Tonin Alessandro, Birbaumer Niels, Chaudhary Ujwal
Institute of Medical Psychology and Behavioral Neurobiology, University of Tübingen, 72076 Tübingen, Germany.
Wyss-Center for Bio- and Neuro-Engineering, 1202 Geneva, Switzerland.
Brain Sci. 2018 Jul 2;8(7):126. doi: 10.3390/brainsci8070126.
Brain computer interfaces (BCIs) enables people with motor impairments to communicate using their brain signals by selecting letters and words from a screen. However, these spellers do not work for people in a complete locked-in state (CLIS). For these patients, a near infrared spectroscopy-based BCI has been developed, allowing them to reply to "yes"/"no" questions with a classification accuracy of 70%. Because of the non-optimal accuracy, a usual character-based speller for selecting letters or words cannot be used. In this paper, a novel spelling interface based on the popular 20-questions-game has been presented, which will allow patients to communicate using only "yes"/"no" answers, even in the presence of poor classification accuracy. The communication system is based on an artificial neural network (ANN) that estimates a statement thought by the patient asking less than 20 questions. The ANN has been tested in a web-based version with healthy participants and in offline simulations. Both results indicate that the proposed system can estimate a patient's imagined sentence with an accuracy that varies from 40%, in the case of a "yes"/"no" classification accuracy of 70%, and up to 100% in the best case. These results show that the proposed spelling interface could allow patients in CLIS to express their own thoughts, instead of only answer to "yes"/"no" questions.
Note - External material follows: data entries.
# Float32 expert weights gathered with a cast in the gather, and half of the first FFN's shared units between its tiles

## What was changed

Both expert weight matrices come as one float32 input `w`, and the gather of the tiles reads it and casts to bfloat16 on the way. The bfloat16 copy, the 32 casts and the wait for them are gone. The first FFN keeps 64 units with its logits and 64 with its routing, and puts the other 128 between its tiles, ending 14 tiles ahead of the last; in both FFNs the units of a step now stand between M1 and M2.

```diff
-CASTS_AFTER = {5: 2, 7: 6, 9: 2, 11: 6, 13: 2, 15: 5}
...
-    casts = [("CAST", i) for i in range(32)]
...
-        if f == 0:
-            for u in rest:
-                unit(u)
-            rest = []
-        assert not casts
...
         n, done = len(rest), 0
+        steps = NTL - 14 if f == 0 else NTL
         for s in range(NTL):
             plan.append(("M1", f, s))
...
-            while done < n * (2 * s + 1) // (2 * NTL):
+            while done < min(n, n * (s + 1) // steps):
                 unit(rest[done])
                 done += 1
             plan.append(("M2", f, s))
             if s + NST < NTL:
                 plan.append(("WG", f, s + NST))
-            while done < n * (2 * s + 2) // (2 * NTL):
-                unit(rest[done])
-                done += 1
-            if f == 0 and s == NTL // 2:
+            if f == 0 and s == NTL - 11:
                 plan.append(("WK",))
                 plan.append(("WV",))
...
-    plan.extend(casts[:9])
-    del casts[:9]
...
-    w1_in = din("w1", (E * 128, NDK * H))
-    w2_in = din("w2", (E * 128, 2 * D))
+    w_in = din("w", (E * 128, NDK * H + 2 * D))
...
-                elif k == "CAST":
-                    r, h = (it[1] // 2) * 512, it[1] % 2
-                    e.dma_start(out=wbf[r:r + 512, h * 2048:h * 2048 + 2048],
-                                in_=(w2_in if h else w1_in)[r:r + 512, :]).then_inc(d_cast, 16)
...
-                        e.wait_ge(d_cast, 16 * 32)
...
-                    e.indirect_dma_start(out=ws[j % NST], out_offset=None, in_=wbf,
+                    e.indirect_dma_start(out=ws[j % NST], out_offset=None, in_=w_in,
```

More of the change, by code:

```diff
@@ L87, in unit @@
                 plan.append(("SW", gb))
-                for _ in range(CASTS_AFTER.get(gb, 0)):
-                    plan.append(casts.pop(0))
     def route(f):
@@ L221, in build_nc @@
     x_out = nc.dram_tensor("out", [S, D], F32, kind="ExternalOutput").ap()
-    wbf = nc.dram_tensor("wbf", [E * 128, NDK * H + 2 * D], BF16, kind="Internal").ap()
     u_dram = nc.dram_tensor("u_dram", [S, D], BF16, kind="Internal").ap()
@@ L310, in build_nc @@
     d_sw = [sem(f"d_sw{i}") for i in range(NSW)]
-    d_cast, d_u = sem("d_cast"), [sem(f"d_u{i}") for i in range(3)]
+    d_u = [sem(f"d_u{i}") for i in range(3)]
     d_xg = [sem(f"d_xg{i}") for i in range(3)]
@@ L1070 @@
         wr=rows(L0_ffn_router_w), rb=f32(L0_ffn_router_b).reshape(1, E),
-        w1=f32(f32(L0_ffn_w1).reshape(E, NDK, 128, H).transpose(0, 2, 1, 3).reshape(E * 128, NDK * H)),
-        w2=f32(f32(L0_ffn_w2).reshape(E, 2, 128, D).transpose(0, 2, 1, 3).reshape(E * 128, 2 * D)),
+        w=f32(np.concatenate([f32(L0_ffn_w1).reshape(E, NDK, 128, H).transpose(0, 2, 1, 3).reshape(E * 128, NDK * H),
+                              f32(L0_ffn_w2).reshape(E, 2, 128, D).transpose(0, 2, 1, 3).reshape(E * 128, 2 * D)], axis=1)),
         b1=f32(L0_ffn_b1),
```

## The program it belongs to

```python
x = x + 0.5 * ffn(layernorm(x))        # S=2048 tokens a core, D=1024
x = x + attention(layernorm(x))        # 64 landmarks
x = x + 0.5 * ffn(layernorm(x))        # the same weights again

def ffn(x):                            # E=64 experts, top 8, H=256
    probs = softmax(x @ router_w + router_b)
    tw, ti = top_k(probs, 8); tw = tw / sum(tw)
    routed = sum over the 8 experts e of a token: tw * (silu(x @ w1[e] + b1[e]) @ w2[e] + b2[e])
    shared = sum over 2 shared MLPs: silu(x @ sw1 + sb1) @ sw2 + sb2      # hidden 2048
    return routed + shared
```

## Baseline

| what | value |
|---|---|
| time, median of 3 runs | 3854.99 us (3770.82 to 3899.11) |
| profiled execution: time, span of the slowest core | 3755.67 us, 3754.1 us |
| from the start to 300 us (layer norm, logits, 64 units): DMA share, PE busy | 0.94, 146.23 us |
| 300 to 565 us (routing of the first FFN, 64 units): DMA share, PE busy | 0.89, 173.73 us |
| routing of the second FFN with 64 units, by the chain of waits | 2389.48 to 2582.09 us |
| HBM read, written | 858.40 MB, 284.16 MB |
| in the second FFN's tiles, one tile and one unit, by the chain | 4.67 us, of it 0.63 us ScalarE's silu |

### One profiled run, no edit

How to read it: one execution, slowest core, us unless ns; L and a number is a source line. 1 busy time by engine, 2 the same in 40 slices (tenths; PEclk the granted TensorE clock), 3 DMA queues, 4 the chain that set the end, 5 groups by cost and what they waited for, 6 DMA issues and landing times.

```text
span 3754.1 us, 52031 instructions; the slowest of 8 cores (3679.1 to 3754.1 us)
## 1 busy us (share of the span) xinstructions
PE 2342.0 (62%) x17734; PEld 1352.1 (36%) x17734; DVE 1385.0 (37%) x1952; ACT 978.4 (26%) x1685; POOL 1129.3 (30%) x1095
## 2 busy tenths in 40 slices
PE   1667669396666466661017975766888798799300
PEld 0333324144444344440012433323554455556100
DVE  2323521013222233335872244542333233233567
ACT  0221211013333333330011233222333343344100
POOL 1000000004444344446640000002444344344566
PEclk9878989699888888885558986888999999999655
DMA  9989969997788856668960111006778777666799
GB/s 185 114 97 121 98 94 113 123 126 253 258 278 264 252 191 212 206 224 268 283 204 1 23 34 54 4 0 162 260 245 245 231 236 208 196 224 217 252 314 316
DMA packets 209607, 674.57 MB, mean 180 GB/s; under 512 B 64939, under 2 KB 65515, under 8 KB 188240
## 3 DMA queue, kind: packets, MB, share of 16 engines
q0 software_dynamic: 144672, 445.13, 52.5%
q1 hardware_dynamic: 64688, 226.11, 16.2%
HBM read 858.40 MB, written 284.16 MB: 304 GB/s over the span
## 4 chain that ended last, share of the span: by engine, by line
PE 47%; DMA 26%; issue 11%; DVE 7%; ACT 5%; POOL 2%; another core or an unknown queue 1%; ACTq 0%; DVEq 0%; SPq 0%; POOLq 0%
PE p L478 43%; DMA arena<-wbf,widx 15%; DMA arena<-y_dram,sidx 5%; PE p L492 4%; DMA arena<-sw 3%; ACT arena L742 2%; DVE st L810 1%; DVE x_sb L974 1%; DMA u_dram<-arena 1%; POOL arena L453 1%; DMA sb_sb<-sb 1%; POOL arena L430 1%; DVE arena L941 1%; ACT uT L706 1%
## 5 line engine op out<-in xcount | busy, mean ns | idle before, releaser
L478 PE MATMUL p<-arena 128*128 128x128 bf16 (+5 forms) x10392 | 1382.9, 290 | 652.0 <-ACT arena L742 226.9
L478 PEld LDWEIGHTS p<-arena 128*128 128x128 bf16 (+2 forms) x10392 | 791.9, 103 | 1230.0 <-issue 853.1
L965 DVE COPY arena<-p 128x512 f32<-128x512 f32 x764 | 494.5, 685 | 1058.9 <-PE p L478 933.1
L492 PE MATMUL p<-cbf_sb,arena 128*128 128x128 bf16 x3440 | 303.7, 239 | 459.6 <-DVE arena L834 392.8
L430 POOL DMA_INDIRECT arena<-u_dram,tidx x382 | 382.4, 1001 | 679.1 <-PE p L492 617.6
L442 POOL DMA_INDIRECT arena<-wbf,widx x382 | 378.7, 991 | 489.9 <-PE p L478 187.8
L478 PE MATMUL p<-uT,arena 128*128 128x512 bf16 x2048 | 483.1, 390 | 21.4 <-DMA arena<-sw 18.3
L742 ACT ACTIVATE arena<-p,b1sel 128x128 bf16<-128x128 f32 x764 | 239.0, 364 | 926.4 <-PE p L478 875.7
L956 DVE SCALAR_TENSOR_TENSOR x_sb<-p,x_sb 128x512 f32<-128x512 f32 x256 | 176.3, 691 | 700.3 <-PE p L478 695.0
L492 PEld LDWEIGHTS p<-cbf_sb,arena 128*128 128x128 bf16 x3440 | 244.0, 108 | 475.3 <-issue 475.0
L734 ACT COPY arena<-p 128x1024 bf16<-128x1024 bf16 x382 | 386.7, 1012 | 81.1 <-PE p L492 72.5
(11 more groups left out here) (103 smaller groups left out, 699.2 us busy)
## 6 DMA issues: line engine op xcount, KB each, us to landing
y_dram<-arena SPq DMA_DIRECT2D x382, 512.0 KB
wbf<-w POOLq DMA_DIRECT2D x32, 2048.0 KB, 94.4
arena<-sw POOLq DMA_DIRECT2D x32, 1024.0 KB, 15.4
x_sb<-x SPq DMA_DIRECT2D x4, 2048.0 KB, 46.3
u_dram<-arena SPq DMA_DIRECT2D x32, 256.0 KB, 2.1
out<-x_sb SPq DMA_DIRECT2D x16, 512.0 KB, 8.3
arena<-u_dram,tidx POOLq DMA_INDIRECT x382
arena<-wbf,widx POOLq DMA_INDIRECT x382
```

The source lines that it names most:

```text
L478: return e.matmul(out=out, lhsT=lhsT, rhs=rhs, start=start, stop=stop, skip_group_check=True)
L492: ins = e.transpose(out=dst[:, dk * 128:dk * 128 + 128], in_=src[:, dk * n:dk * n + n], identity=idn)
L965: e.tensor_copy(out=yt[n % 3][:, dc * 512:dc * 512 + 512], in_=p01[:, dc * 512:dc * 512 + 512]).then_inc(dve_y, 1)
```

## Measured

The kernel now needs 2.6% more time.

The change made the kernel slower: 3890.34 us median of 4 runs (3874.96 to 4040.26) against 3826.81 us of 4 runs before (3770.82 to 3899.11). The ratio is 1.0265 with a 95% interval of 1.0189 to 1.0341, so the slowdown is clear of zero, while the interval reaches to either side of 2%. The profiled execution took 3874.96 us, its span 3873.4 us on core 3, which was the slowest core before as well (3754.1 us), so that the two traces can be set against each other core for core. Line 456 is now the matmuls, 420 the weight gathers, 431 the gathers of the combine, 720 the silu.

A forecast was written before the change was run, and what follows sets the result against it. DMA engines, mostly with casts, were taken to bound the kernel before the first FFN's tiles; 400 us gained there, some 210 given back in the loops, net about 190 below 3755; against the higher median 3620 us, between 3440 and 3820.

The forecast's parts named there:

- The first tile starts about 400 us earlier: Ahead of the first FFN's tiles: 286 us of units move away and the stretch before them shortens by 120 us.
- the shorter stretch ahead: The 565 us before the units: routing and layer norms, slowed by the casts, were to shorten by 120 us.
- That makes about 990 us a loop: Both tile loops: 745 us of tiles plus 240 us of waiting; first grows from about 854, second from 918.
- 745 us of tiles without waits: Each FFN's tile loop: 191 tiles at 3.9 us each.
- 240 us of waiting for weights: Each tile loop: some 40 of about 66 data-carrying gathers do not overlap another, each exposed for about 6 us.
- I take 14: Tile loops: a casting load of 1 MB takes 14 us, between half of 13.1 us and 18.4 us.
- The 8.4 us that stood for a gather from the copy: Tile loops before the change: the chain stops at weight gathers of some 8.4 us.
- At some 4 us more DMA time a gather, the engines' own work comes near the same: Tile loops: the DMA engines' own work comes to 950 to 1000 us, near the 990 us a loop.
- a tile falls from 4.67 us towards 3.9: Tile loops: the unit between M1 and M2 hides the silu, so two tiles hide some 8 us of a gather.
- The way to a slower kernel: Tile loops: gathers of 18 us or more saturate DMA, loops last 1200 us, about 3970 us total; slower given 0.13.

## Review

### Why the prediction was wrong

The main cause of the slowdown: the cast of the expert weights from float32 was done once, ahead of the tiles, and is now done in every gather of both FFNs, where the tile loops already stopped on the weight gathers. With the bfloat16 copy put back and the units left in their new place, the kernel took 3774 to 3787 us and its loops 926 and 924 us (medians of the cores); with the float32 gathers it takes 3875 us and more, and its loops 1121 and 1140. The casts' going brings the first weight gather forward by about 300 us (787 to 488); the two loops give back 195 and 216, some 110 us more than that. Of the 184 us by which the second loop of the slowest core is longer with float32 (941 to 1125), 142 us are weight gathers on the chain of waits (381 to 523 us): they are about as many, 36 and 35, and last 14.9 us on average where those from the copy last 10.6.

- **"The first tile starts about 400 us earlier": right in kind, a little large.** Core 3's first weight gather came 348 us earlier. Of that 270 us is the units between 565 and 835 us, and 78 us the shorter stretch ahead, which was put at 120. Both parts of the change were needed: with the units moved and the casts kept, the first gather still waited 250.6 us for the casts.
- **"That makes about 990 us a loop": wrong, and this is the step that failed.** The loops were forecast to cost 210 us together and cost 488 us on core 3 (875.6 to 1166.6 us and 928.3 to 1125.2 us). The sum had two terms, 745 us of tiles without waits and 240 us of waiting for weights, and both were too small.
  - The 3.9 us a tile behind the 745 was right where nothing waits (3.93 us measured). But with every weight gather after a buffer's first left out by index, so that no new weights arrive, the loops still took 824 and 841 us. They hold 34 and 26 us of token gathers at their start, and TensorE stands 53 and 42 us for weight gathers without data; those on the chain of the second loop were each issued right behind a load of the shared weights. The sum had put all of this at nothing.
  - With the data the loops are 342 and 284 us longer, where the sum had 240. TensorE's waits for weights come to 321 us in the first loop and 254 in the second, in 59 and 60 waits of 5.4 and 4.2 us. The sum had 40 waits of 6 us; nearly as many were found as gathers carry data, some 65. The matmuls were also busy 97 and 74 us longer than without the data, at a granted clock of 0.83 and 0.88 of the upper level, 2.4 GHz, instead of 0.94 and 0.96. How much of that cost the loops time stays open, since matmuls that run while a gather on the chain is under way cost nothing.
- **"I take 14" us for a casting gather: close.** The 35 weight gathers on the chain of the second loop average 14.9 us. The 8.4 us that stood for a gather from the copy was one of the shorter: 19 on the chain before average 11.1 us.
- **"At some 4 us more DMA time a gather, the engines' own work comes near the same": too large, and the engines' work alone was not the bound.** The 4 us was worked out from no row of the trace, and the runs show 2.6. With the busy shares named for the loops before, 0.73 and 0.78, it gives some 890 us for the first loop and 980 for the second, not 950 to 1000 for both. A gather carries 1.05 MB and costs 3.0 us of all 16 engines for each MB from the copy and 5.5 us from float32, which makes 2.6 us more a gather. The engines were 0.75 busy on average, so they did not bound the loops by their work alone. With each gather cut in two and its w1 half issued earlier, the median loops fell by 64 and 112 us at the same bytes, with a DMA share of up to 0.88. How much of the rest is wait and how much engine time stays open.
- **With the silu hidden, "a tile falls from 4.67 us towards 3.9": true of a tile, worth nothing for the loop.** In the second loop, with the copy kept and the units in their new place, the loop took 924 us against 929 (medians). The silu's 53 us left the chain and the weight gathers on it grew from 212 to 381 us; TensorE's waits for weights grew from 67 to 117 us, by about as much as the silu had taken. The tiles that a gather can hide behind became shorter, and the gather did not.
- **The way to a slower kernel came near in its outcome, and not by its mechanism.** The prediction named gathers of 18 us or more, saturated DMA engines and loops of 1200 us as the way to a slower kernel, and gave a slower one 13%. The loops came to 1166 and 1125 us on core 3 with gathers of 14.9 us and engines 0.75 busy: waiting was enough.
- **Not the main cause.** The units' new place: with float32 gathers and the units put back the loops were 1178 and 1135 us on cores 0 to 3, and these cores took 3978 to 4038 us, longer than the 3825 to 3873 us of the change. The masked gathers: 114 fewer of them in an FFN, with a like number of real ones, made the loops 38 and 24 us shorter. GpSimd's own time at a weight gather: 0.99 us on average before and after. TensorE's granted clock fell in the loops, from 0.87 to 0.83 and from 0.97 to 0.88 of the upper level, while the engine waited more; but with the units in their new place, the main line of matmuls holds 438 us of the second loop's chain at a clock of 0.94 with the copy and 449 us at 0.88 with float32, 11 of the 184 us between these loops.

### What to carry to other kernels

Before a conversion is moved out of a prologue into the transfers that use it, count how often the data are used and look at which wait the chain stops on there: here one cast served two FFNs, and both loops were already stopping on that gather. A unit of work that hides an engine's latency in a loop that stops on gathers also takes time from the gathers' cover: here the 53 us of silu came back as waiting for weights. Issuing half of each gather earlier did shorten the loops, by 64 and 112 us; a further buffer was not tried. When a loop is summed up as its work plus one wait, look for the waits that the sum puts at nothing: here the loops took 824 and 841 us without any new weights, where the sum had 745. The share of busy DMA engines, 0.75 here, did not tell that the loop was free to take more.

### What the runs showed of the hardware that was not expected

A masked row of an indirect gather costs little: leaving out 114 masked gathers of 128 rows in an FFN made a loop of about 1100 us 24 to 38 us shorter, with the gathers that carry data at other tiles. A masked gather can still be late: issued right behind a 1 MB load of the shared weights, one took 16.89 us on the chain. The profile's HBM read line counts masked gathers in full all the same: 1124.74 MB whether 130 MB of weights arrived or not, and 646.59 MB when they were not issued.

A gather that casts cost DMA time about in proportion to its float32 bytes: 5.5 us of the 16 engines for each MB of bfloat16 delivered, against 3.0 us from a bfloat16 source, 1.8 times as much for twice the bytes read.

脑机接口(BCIs)使运动功能受损的人能够通过从屏幕上选择字母和单词,利用大脑信号进行交流。然而,这些拼写器对处于完全闭锁状态(CLIS)的人不起作用。对于这些患者,已经开发出一种基于近红外光谱的脑机接口,使他们能够以70%的分类准确率回答“是”/“否”问题。由于准确率不理想,无法使用常用的基于字符的拼写器来选择字母或单词。在本文中,提出了一种基于流行的20个问题游戏的新型拼写界面,即使在分类准确率较低的情况下,也能让患者仅用“是”/“否”回答进行交流。该通信系统基于一个人工神经网络(ANN),该网络通过询问少于20个问题来估计患者所想的陈述。该人工神经网络已在基于网络的版本中对健康参与者进行了测试,并进行了离线模拟。两个结果均表明,所提出的系统能够估计患者想象的句子,准确率在“是”/“否”分类准确率为70%的情况下为40%,在最佳情况下可达100%。这些结果表明,所提出的拼写界面可以让处于CLIS状态的患者表达自己的想法,而不仅仅是回答“是”/“否”问题。